Usura, molti immobili di Balestrate tra i beni confiscati al Re degli strozzini (Video)

42 immobili, fra Balestrate, Palermo e Milano, sono stati confiscati all’usuraio pluripregiudicato 66enne Francesco Abbate, detto il “monaco” per la religiosità che ostentava. Sotto sigillo anche 10 diritti di usufrutto e/o nuda proprietà di immobili; 10 diritti di usufrutto e/o nuda proprietà di immobili; 1 autovettura; 15 tra conti correnti, carte di credito e polizze vita; oggetti preziosi e monili, quali bracciali, collane, orecchini, anelli e pietre ed orologi di pregio. Il tutto per un valore complessivo di 17 milioni di euro.

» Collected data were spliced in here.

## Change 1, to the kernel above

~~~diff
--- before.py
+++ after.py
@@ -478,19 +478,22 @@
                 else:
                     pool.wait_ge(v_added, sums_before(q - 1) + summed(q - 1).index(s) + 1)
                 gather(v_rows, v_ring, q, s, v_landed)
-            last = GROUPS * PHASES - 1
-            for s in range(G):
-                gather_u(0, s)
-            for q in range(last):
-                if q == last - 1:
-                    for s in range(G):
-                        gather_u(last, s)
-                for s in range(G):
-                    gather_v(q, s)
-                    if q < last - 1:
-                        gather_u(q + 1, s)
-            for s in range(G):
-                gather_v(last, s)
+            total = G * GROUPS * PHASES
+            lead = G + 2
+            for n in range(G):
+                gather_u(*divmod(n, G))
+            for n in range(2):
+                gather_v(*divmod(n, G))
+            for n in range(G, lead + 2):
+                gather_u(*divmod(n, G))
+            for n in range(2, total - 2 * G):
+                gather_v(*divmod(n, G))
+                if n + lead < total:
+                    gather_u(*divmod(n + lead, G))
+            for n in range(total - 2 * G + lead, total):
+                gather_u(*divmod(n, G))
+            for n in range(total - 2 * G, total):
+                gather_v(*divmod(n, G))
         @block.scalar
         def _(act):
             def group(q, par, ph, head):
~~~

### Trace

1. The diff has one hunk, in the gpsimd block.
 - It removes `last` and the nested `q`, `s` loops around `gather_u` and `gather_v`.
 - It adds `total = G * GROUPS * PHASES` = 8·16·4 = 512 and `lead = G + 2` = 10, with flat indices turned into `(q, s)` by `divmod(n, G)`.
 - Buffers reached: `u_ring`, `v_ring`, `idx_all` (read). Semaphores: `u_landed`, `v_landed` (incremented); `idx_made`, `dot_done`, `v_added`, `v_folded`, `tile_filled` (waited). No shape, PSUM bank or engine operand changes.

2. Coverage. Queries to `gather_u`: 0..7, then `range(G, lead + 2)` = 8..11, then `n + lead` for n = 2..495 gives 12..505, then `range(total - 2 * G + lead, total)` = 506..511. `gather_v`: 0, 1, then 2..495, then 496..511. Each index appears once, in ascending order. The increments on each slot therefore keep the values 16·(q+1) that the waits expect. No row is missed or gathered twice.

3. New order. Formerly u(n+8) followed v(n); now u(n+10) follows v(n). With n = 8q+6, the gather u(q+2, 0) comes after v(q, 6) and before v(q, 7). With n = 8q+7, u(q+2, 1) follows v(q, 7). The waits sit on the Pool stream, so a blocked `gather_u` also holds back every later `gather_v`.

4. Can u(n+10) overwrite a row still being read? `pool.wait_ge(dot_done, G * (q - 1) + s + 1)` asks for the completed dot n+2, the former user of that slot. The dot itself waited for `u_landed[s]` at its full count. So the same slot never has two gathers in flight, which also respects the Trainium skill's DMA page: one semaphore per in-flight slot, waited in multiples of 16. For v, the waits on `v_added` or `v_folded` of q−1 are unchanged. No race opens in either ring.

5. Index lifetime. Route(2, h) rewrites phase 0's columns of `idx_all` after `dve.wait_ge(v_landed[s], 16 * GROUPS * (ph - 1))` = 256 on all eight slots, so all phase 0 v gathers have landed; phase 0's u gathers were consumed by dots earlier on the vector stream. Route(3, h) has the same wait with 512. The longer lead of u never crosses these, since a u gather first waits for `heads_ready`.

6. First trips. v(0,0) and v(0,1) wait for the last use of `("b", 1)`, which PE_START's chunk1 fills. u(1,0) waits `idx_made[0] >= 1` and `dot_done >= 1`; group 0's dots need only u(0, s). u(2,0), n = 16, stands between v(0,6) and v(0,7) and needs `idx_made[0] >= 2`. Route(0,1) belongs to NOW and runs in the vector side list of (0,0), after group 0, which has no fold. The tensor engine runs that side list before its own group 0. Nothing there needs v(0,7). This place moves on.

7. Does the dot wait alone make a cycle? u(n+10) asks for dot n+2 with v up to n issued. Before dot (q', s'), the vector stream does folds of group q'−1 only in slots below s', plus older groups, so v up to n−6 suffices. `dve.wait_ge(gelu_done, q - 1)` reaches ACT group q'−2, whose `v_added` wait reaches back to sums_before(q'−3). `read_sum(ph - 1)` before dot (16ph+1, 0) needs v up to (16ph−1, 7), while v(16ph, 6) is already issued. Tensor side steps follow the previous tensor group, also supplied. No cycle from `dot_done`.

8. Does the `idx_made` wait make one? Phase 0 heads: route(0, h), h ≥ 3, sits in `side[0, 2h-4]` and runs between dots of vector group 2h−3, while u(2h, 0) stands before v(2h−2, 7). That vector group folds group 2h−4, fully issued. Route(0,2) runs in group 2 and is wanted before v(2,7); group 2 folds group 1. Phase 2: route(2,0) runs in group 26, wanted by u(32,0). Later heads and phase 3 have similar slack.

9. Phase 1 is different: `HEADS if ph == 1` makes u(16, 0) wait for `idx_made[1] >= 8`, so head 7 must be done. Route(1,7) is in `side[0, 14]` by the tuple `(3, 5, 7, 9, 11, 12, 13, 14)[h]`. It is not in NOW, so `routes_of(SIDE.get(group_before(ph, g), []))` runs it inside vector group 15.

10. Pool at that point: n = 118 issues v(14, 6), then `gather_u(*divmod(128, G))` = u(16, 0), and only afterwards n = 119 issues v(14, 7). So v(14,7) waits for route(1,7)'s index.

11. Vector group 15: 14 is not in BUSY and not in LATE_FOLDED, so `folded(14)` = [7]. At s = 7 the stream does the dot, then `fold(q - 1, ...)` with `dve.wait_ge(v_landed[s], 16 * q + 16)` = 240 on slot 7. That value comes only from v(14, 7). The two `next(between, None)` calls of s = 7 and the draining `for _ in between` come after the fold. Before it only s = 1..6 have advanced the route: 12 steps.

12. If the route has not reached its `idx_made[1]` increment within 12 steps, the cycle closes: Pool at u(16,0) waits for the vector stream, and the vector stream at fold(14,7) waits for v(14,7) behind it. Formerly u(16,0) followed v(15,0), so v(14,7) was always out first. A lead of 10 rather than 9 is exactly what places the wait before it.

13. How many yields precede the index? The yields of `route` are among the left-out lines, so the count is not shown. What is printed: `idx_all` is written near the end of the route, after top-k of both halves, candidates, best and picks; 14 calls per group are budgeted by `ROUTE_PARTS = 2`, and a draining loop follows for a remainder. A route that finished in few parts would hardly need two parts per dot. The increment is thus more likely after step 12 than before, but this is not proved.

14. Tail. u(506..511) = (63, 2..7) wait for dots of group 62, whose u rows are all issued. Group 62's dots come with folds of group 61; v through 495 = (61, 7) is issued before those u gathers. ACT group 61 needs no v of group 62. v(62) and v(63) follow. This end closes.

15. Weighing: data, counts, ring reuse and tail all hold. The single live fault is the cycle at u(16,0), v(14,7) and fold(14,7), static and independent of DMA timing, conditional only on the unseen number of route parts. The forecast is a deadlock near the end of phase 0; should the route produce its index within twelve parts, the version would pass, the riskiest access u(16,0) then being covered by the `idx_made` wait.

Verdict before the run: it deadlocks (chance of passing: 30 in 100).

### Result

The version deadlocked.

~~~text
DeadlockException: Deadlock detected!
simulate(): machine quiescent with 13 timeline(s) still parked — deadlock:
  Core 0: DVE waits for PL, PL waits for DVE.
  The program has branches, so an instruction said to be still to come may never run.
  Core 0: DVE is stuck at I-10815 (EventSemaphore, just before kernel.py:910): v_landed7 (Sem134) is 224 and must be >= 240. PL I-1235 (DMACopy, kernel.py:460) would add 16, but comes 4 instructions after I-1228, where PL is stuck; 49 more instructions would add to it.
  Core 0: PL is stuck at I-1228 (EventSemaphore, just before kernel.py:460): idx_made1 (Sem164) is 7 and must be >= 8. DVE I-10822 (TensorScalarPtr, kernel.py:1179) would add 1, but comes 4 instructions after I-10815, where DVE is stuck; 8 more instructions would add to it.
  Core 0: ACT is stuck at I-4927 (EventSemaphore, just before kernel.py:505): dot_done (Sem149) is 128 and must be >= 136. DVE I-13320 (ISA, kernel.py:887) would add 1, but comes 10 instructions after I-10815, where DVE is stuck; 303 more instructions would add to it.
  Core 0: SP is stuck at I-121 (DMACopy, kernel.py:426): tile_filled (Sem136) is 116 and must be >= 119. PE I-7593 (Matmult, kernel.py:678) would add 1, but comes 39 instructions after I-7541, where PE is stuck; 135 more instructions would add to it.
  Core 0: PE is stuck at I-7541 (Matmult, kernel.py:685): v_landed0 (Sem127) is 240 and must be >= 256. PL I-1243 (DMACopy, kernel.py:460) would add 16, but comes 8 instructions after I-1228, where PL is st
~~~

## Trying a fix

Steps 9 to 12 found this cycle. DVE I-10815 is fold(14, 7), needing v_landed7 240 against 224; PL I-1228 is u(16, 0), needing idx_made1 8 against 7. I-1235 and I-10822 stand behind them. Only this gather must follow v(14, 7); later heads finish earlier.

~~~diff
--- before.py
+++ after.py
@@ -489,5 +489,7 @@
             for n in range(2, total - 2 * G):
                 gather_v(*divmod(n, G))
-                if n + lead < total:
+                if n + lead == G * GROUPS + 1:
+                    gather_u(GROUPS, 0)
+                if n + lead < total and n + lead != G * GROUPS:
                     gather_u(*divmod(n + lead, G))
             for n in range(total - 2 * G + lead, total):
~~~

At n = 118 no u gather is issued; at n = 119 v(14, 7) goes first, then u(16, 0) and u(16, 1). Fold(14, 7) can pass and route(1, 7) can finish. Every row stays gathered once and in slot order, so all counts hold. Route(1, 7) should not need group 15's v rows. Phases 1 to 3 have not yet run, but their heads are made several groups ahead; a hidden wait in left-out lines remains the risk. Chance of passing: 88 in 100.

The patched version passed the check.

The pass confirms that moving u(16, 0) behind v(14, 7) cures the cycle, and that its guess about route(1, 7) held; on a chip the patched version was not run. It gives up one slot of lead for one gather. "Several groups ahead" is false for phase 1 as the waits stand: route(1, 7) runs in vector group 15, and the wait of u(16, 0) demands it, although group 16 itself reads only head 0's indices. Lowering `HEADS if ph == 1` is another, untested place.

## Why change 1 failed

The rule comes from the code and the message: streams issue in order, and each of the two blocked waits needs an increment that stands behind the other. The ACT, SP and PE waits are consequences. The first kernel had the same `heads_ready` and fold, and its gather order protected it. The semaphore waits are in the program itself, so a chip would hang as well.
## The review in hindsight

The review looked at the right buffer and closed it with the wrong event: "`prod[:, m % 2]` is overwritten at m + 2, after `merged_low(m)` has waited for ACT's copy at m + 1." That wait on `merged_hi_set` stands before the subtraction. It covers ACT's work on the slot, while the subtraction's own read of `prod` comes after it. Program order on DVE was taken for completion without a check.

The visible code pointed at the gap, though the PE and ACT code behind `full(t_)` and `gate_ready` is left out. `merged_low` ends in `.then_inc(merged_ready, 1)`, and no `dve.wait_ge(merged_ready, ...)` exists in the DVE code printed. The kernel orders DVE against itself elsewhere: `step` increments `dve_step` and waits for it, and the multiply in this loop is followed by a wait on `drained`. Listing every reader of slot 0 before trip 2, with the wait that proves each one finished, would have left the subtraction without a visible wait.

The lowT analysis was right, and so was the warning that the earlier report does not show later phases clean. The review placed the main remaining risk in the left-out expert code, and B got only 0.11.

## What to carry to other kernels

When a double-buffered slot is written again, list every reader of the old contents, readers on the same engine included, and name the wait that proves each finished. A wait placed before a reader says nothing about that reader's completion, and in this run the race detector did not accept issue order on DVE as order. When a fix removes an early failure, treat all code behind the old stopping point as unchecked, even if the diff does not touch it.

Un impero intestato a familiari e a prestanome dell’usuraio attualmente in carcere.  Già nel 1997 Francesco Abbate era stato condannato. Poi, nel 2018, la corte d’appello di Palermo gli ha inflitto 7 anni di reclusione, che sta scontando.  Nella sua rete di usuraio erano finiti in tanti a Palermo. Dall’impiegata al negoziante, dall’albergatore alle casalinghe, e poi molti imprenditori. Francesco Abbate,   aveva messo in piedi un  grande sistema di prestiti e ricatti, imponendo tassi fino al 250 per cento che molti non riuscivano a pagare.    Le indagini delle fiamme gialle dirette dal colonnello Gianluca Angelini raccontano di un meccanismo che stritolava i clienti dello strozzino più famoso del capoluogo siciliano. Pochissime le persone che hanno avuto la forza e il coraggio di denunciarlo, grazie al sostegno di alcune associazioni antiracket. Quelle denunce sono state importanti, perché hanno consentito agli investigatori del Gico, il gruppo antimafia della Guardia di finanza, di ricostruire la mappa degli affari di un manager criminale che era sempre molto prudente nelle sue comunicazioni e negli spostamenti.